# Data extracted from a collection
━━━━
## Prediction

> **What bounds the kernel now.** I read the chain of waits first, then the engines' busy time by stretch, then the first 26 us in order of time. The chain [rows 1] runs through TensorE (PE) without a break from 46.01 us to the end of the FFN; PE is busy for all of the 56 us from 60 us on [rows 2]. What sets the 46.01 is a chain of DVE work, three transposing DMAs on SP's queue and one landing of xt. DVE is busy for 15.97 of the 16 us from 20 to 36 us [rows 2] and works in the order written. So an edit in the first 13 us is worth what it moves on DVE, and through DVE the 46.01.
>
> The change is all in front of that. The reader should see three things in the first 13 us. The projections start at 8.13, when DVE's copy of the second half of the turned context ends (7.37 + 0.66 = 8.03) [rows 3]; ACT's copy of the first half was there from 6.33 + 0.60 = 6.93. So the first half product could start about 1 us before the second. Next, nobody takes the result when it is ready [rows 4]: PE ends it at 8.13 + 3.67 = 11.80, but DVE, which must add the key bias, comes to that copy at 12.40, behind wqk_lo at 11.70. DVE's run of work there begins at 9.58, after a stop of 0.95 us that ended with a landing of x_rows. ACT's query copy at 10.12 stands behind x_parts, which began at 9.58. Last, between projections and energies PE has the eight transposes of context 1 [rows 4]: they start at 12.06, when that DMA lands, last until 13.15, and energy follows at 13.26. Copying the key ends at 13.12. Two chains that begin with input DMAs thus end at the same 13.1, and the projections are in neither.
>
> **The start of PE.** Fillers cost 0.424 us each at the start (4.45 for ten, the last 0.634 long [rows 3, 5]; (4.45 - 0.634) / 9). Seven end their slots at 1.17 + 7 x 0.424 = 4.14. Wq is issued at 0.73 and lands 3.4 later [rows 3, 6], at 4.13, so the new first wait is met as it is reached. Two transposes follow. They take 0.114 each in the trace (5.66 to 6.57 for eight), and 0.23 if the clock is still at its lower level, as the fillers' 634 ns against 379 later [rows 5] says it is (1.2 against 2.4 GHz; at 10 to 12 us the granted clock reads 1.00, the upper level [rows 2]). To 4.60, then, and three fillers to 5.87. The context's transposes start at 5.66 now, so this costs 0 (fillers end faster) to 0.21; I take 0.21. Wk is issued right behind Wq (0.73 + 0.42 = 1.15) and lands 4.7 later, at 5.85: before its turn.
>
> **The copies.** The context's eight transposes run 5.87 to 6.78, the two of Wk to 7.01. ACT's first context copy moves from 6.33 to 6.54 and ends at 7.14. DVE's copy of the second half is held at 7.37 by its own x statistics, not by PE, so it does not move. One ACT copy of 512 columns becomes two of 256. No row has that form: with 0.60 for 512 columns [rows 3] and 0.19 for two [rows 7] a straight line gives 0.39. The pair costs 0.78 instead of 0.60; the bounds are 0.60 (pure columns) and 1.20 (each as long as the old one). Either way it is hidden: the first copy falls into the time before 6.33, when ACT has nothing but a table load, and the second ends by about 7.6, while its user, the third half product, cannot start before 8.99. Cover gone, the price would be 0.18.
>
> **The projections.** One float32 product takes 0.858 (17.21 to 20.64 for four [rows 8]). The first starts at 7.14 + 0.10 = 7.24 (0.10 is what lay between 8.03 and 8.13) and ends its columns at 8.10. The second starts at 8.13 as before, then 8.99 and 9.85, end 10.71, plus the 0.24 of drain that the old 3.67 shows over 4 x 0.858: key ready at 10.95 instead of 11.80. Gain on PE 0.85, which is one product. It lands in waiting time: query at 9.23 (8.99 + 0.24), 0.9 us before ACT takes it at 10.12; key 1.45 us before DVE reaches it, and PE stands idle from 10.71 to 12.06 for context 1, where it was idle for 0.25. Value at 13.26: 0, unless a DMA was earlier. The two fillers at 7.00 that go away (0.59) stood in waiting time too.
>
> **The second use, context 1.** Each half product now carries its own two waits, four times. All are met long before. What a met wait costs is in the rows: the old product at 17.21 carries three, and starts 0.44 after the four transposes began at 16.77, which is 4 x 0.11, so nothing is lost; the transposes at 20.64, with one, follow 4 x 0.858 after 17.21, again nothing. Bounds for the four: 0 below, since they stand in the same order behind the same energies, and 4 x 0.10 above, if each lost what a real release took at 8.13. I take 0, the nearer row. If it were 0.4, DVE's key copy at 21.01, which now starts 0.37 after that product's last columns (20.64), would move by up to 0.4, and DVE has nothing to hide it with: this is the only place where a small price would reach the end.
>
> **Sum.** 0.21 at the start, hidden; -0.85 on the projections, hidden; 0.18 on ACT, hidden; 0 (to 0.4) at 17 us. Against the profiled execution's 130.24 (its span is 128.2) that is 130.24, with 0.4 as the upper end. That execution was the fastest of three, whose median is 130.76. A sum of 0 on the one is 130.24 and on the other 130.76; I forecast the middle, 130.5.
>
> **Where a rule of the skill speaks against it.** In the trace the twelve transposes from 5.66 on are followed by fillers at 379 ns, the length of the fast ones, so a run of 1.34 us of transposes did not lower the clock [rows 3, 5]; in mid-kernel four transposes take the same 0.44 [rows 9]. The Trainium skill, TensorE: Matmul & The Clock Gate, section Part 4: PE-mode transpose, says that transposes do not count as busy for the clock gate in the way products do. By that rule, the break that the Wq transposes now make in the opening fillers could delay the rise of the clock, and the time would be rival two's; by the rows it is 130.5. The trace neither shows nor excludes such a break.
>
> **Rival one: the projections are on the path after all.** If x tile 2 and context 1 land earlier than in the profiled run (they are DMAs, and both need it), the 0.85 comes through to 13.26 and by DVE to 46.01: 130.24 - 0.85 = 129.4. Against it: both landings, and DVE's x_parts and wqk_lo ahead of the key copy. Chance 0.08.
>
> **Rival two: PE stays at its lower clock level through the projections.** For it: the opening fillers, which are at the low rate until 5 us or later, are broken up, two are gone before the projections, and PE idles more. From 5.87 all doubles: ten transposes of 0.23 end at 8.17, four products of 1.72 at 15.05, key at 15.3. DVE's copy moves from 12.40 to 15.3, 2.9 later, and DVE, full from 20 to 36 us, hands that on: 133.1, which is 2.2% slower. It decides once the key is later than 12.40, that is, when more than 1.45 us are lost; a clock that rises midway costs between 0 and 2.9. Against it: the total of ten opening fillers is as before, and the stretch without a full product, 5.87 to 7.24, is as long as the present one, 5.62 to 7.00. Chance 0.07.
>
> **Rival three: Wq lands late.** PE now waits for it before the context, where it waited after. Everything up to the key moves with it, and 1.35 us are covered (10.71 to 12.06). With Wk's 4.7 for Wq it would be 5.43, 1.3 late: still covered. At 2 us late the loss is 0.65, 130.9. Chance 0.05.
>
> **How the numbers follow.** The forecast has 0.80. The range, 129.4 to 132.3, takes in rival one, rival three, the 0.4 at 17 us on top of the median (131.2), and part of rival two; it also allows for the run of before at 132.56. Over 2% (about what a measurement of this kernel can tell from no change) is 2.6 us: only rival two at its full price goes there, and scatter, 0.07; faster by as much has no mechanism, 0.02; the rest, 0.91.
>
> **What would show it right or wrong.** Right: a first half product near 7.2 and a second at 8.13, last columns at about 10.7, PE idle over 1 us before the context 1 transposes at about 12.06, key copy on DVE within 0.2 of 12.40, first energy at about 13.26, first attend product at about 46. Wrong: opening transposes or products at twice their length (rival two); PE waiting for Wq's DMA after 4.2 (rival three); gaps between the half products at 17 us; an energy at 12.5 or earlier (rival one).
━━━━
# PROBLEM STATEMENT
Please set down all of the records exactly.

# TASK ANSWER
## Prediction

> **What bounds the kernel now.** I read the chain of waits first, then the engines' busy time by stretch, then the first 26 us in order of time. The chain [rows 1] runs through TensorE (PE) without a break from 46.01 us to the end of the FFN; PE is busy for all of the 56 us from 60 us on [rows 2]. What sets the 46.01 is a chain of DVE work, three transposing DMAs on SP's queue and one landing of xt. DVE is busy for 15.97 of the 16 us from 20 to 36 us [rows 2] and works in the order written. So an edit in the first 13 us is worth what it moves on DVE, and through DVE the 46.01.
>
> The change is all in front of that. The reader should see three things in the first 13 us. The projections start at 8.13, when DVE's copy of the second half of the turned context ends (7.37 + 0.66 = 8.03) [rows 3]; ACT's copy of the first half was there from 6.33 + 0.60 = 6.93. So the first half product could start about 1 us before the second. Next, nobody takes the result when it is ready [rows 4]: PE ends it at 8.13 + 3.67 = 11.80, but DVE, which must add the key bias, comes to that copy at 12.40, behind wqk_lo at 11.70. DVE's run of work there begins at 9.58, after a stop of 0.95 us that ended with a landing of x_rows. ACT's query copy at 10.12 stands behind x_parts, which began at 9.58. Last, between projections and energies PE has the eight transposes of context 1 [rows 4]: they start at 12.06, when that DMA lands, last until 13.15, and energy follows at 13.26. Copying the key ends at 13.12. Two chains that begin with input DMAs thus end at the same 13.1, and the projections are in neither.
>
> **The start of PE.** Fillers cost 0.424 us each at the start (4.45 for ten, the last 0.634 long [rows 3, 5]; (4.45 - 0.634) / 9). Seven end their slots at 1.17 + 7 x 0.424 = 4.14. Wq is issued at 0.73 and lands 3.4 later [rows 3, 6], at 4.13, so the new first wait is met as it is reached. Two transposes follow. They take 0.114 each in the trace (5.66 to 6.57 for eight), and 0.23 if the clock is still at its lower level, as the fillers' 634 ns against 379 later [rows 5] says it is (1.2 against 2.4 GHz; at 10 to 12 us the granted clock reads 1.00, the upper level [rows 2]). To 4.60, then, and three fillers to 5.87. The context's transposes start at 5.66 now, so this costs 0 (fillers end faster) to 0.21; I take 0.21. Wk is issued right behind Wq (0.73 + 0.42 = 1.15) and lands 4.7 later, at 5.85: before its turn.
>
> **The copies.** The context's eight transposes run 5.87 to 6.78, the two of Wk to 7.01. ACT's first context copy moves from 6.33 to 6.54 and ends at 7.14. DVE's copy of the second half is held at 7.37 by its own x statistics, not by PE, so it does not move. One ACT copy of 512 columns becomes two of 256. No row has that form: with 0.60 for 512 columns [rows 3] and 0.19 for two [rows 7] a straight line gives 0.39. The pair costs 0.78 instead of 0.60; the bounds are 0.60 (pure columns) and 1.20 (each as long as the old one). Either way it is hidden: the first copy falls into the time before 6.33, when ACT has nothing but a table load, and the second ends by about 7.6, while its user, the third half product, cannot start before 8.99. Cover gone, the price would be 0.18.
>
> **The projections.** One float32 product takes 0.858 (17.21 to 20.64 for four [rows 8]). The first starts at 7.14 + 0.10 = 7.24 (0.10 is what lay between 8.03 and 8.13) and ends its columns at 8.10. The second starts at 8.13 as before, then 8.99 and 9.85, end 10.71, plus the 0.24 of drain that the old 3.67 shows over 4 x 0.858: key ready at 10.95 instead of 11.80. Gain on PE 0.85, which is one product. It lands in waiting time: query at 9.23 (8.99 + 0.24), 0.9 us before ACT takes it at 10.12; key 1.45 us before DVE reaches it, and PE stands idle from 10.71 to 12.06 for context 1, where it was idle for 0.25. Value at 13.26: 0, unless a DMA was earlier. The two fillers at 7.00 that go away (0.59) stood in waiting time too.
>
> **The second use, context 1.** Each half product now carries its own two waits, four times. All are met long before. What a met wait costs is in the rows: the old product at 17.21 carries three, and starts 0.44 after the four transposes began at 16.77, which is 4 x 0.11, so nothing is lost; the transposes at 20.64, with one, follow 4 x 0.858 after 17.21, again nothing. Bounds for the four: 0 below, since they stand in the same order behind the same energies, and 4 x 0.10 above, if each lost what a real release took at 8.13. I take 0, the nearer row. If it were 0.4, DVE's key copy at 21.01, which now starts 0.37 after that product's last columns (20.64), would move by up to 0.4, and DVE has nothing to hide it with: this is the only place where a small price would reach the end.
>
> **Sum.** 0.21 at the start, hidden; -0.85 on the projections, hidden; 0.18 on ACT, hidden; 0 (to 0.4) at 17 us. Against the profiled execution's 130.24 (its span is 128.2) that is 130.24, with 0.4 as the upper end. That execution was the fastest of three, whose median is 130.76. A sum of 0 on the one is 130.24 and on the other 130.76; I forecast the middle, 130.5.
>
> **Where a rule of the skill speaks against it.** In the trace the twelve transposes from 5.66 on are followed by fillers at 379 ns, the length of the fast ones, so a run of 1.34 us of transposes did not lower the clock [rows 3, 5]; in mid-kernel four transposes take the same 0.44 [rows 9]. The Trainium skill, TensorE: Matmul & The Clock Gate, section Part 4: PE-mode transpose, says that transposes do not count as busy for the clock gate in the way products do. By that rule, the break that the Wq transposes now make in the opening fillers could delay the rise of the clock, and the time would be rival two's; by the rows it is 130.5. The trace neither shows nor excludes such a break.
>
> **Rival one: the projections are on the path after all.** If x tile 2 and context 1 land earlier than in the profiled run (they are DMAs, and both need it), the 0.85 comes through to 13.26 and by DVE to 46.01: 130.24 - 0.85 = 129.4. Against it: both landings, and DVE's x_parts and wqk_lo ahead of the key copy. Chance 0.08.
>
> **Rival two: PE stays at its lower clock level through the projections.** For it: the opening fillers, which are at the low rate until 5 us or later, are broken up, two are gone before the projections, and PE idles more. From 5.87 all doubles: ten transposes of 0.23 end at 8.17, four products of 1.72 at 15.05, key at 15.3. DVE's copy moves from 12.40 to 15.3, 2.9 later, and DVE, full from 20 to 36 us, hands that on: 133.1, which is 2.2% slower. It decides once the key is later than 12.40, that is, when more than 1.45 us are lost; a clock that rises midway costs between 0 and 2.9. Against it: the total of ten opening fillers is as before, and the stretch without a full product, 5.87 to 7.24, is as long as the present one, 5.62 to 7.00. Chance 0.07.
>
> **Rival three: Wq lands late.** PE now waits for it before the context, where it waited after. Everything up to the key moves with it, and 1.35 us are covered (10.71 to 12.06). With Wk's 4.7 for Wq it would be 5.43, 1.3 late: still covered. At 2 us late the loss is 0.65, 130.9. Chance 0.05.
>
> **How the numbers follow.** The forecast has 0.80. The range, 129.4 to 132.3, takes in rival one, rival three, the 0.4 at 17 us on top of the median (131.2), and part of rival two; it also allows for the run of before at 132.56. Over 2% (about what a measurement of this kernel can tell from no change) is 2.6 us: only rival two at its full price goes there, and scatter, 0.07; faster by as much has no mechanism, 0.02; the rest, 0.91.
>
> **What would show it right or wrong.** Right: a first half product near 7.2 and a second at 8.13, last columns at about 10.7, PE idle over 1 us before the context 1 transposes at about 12.06, key copy on DVE within 0.2 of 12.40, first energy at about 13.26, first attend product at about 46. Wrong: opening transposes or products at twice their length (rival two); PE waiting for Wq's DMA after 4.2 (rival three); gaps between the half products at 17 us; an energy at 12.5 or earlier (rival one).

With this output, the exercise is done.